____ SOURCE DATA
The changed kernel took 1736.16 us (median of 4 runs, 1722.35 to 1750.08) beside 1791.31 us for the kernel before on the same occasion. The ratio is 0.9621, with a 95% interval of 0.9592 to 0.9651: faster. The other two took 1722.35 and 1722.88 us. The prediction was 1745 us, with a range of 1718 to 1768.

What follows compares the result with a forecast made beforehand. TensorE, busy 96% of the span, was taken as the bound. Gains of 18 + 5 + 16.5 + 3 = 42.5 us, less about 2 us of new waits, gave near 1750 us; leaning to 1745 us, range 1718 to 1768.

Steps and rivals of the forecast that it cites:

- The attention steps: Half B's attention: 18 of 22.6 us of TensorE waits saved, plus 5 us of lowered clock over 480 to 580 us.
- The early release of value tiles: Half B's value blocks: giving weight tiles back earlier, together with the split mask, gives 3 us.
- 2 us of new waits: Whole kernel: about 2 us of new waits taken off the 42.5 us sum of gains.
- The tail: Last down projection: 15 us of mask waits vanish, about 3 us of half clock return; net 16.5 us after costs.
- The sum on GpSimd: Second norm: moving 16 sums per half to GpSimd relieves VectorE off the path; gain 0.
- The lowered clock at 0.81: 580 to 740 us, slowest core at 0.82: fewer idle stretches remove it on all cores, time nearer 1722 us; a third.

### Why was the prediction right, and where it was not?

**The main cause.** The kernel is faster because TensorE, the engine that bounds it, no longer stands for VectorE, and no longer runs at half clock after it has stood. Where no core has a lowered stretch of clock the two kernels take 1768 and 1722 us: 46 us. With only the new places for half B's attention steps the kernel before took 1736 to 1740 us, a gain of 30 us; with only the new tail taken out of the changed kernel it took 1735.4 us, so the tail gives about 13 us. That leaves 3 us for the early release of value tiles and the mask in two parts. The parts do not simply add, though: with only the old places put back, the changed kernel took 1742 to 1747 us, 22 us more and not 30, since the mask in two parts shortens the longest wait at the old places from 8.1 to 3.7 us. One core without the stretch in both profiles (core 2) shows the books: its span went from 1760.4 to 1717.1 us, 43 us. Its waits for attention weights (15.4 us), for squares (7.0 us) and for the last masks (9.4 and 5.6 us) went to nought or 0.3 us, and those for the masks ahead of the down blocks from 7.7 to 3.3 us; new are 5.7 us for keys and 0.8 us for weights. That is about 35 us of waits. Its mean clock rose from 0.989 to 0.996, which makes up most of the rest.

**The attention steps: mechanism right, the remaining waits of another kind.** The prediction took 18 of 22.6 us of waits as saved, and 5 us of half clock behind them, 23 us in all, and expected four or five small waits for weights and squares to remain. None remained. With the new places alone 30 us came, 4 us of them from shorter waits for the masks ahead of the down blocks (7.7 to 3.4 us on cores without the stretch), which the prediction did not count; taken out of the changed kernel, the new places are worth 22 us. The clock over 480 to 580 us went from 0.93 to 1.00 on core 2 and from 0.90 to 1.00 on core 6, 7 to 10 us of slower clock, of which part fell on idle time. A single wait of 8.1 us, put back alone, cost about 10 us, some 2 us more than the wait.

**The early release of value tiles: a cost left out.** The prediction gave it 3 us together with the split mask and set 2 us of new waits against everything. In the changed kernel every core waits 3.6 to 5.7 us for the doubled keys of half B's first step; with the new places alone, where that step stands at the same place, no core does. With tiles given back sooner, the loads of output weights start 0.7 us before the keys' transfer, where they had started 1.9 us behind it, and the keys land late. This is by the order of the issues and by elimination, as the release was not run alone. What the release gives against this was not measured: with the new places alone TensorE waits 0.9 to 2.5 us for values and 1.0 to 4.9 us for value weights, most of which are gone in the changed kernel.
________
> TRY IT:
Filter the entries above down to the lines that contain "range".

> TASK OUTPUT:
The changed kernel took 1736.16 us (median of 4 runs, 1722.35 to 1750.08) beside 1791.31 us for the kernel before on the same occasion. The ratio is 0.9621, with a 95% interval of 0.9592 to 0.9651: faster. The other two took 1722.35 and 1722.88 us. The prediction was 1745 us, with a range of 1718 to 1768.
What follows compares the result with a forecast made beforehand. TensorE, busy 96% of the span, was taken as the bound. Gains of 18 + 5 + 16.5 + 3 = 42.5 us, less about 2 us of new waits, gave near 1750 us; leaning to 1745 us, range 1718 to 1768.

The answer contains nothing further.